John Paul Jones would recall:  "We were touring a lot. Jimmy's riffs were coming fast and furious. A lot of them came from onstage especially during the long improvised section of 'Dazed and Confused'. We'd remember the good stuff and dart into a studio along the way...Jimmy started coming into his own as a producer around "Whole Lotta Love". The backwards echo stuff. A lot of the microphone techniques were just inspired. Everybody thinks he goes into the studio with huge walls of amps, but he doesn't. He uses a really small amp and he just mic's it up really well, so it fits into a sonic picture.

Plant remembers:  "It was crazy really. We were writing the numbers in hotel rooms and then we'd do a rhythm track in London, add the vocal in New York, overdub the harmonica in Vancouver and then come back to finish mixing at New York...Led Zep II was very virile. That was the album that was going to dictate whether or not we had the staying power and the capacity to stimulate. It was still blues-based but it was a much more carnal approach to the music and quite flamboyant. It was created on the run between hotel rooms and the GTOs, and that was quite something...During Led Zep I  as far as I was concerned, I thought that I was going to [leave the band] anyway. I didn't feel that comfortable because there were a lot of demands on me vocally—which there were all the way through the Zeppelin thing. And I was quite nervous and didn't really get into enjoying it until II ... It’s stated, but it doesn’t have any bend and flow to it which developed later on. By time of “What is and What Should Never Be” and maybe “Ramble On”, I was beginning to create a dynamic within my own performance a bit better. I think the way I was singing then was more like a sort of blue-shadow-stated thing which, you know…fitted...It’s a tapestry of music. There are a lot of variations: the themes change, the moods change. We didn’t develop a style and stick to it. We were moving all over the place...We all came from different angles and we all contributed without any trepidation. I mean, I came out of a band that was playing in clubs with a tiny-weeny PA and you just had to shout all the time basically. But, for me, if you listen to some of Bonzo’s drum work on the first album, it’s fantastic. But he really gets down to business later."

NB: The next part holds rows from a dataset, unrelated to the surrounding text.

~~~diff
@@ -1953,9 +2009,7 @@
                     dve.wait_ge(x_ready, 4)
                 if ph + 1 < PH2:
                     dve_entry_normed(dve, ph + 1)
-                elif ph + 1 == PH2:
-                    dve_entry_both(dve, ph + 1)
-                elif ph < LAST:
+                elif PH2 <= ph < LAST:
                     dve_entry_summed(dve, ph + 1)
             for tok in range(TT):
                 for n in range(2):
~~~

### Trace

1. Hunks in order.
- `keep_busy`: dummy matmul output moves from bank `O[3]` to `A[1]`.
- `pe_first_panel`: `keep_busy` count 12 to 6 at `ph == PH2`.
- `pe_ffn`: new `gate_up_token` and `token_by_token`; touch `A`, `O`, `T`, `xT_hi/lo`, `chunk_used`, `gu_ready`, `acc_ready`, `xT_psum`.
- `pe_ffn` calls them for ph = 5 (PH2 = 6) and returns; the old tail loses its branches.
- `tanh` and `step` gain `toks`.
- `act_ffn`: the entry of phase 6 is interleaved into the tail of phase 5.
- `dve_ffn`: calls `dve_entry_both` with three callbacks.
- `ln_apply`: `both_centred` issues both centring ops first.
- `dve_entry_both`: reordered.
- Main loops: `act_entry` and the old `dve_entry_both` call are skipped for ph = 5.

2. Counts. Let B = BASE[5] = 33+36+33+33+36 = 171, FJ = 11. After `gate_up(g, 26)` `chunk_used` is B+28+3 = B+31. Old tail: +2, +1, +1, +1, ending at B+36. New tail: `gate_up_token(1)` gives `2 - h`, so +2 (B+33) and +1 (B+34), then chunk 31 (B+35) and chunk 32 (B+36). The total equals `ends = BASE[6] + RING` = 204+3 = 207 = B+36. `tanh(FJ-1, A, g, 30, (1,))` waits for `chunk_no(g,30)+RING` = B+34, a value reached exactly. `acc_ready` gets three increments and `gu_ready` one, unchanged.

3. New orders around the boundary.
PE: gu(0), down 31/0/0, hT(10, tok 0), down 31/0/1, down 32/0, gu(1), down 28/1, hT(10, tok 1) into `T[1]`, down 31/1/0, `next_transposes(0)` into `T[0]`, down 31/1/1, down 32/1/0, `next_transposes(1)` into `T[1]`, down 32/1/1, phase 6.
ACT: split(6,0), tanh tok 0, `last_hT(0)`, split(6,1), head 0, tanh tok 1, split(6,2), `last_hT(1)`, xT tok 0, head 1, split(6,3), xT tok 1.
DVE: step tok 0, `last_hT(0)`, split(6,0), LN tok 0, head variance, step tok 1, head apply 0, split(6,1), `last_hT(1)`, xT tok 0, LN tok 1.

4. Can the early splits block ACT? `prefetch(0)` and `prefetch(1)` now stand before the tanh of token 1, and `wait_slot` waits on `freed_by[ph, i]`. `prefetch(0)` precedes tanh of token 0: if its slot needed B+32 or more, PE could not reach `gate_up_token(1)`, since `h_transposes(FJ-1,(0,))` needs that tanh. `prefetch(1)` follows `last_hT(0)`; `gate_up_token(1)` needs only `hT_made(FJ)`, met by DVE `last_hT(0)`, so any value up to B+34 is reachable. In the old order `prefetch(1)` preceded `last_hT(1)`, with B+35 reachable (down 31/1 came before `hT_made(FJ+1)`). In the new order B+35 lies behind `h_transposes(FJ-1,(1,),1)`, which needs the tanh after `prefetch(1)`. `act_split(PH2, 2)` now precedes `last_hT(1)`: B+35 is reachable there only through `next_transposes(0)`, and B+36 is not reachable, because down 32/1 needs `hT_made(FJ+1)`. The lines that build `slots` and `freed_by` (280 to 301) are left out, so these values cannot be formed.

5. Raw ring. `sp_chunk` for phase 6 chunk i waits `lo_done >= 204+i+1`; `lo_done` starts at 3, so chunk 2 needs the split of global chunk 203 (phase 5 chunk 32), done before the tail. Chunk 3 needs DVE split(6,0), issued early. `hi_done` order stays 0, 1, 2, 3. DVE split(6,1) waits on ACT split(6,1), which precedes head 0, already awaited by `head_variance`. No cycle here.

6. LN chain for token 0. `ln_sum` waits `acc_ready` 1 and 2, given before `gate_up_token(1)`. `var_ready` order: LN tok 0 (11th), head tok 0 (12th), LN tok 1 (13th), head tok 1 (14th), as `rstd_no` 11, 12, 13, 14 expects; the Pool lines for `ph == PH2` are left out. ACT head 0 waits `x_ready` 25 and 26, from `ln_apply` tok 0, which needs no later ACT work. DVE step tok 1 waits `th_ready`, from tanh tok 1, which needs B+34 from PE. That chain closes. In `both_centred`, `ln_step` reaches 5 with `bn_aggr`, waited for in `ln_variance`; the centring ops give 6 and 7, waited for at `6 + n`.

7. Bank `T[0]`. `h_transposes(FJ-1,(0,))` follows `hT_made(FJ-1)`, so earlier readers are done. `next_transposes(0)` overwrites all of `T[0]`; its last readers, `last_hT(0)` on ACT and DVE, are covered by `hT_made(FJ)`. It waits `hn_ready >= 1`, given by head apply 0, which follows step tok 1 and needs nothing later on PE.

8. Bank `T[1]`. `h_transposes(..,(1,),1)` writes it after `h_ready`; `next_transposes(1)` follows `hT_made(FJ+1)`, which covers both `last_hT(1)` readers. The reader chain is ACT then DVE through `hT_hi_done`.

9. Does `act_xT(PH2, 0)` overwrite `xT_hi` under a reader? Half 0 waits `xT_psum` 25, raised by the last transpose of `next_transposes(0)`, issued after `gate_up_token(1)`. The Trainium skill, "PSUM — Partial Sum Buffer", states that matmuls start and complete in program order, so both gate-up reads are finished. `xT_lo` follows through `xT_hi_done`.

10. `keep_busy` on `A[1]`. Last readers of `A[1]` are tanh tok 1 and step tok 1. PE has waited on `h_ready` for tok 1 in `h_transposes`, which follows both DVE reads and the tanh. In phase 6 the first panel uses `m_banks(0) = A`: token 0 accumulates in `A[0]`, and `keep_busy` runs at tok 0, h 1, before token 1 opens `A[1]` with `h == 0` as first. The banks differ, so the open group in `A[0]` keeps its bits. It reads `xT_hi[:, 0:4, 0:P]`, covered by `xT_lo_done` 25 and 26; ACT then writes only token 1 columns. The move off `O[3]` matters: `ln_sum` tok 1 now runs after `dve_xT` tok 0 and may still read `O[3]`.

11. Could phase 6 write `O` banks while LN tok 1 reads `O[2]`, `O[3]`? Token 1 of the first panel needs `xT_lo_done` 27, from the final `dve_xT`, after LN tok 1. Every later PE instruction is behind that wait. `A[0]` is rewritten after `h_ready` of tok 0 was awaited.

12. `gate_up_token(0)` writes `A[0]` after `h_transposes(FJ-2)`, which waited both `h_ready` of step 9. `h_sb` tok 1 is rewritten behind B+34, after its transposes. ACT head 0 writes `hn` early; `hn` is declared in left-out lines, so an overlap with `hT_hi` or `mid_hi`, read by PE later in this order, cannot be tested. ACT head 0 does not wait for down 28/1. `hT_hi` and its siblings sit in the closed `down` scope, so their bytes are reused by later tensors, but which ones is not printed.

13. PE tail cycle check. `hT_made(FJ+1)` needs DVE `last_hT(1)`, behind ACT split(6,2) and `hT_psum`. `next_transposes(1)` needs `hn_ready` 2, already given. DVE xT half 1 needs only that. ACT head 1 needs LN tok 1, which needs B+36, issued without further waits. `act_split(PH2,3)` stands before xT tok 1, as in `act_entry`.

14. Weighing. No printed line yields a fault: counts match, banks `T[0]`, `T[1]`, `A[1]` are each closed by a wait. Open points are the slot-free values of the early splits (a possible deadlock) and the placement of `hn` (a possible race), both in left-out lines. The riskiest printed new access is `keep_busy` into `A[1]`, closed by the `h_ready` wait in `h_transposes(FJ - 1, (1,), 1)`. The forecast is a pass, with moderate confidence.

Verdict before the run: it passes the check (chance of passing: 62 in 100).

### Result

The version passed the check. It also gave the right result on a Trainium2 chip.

Page ponders:   "This is it, this is the gel of the whole thing, because it’s really urgent music, scary stuff. When you look at that album, the amount of ideas and moods and vibes that are on it is really quite something. I suppose that’s why it was so achieved, like its successor...I’d been a studio musician for many, many years, a whole apprenticeship, and I knew how not to record. I’d been in some quite incredible sessions, in 1964 and 1965 and early 1966, but in some of them, though the sessions were really good, the sound was terrible, where they’d have a drummer in a little room and the drums couldn’t breathe. It was so obvious. The drums really had to breathe, to get the harmonics in: so that was about knowing what to do and what not to do...I had a clear idea of what I wanted to do."

'Led Zeppelin II' soared to number three in France; two in Norway; and number one in Australia, Canada, Germany, the Netherlands, the UK, and the US.   David Juniper was nominated for a Grammy Award for Best Recording Package for his album cover design based on a photograph of the Red Baron's World War I Jagdstaffel 11 Division of the German Air Force.  The faces of the band were airbrushed in along with other folks like Blind Willie Johnson and astronaut Frank Borman.  The brown outline of the cover led to its nickname "Brown Bomber".   'Led Zeppelin II' has sold over twelve million copies worldwide. 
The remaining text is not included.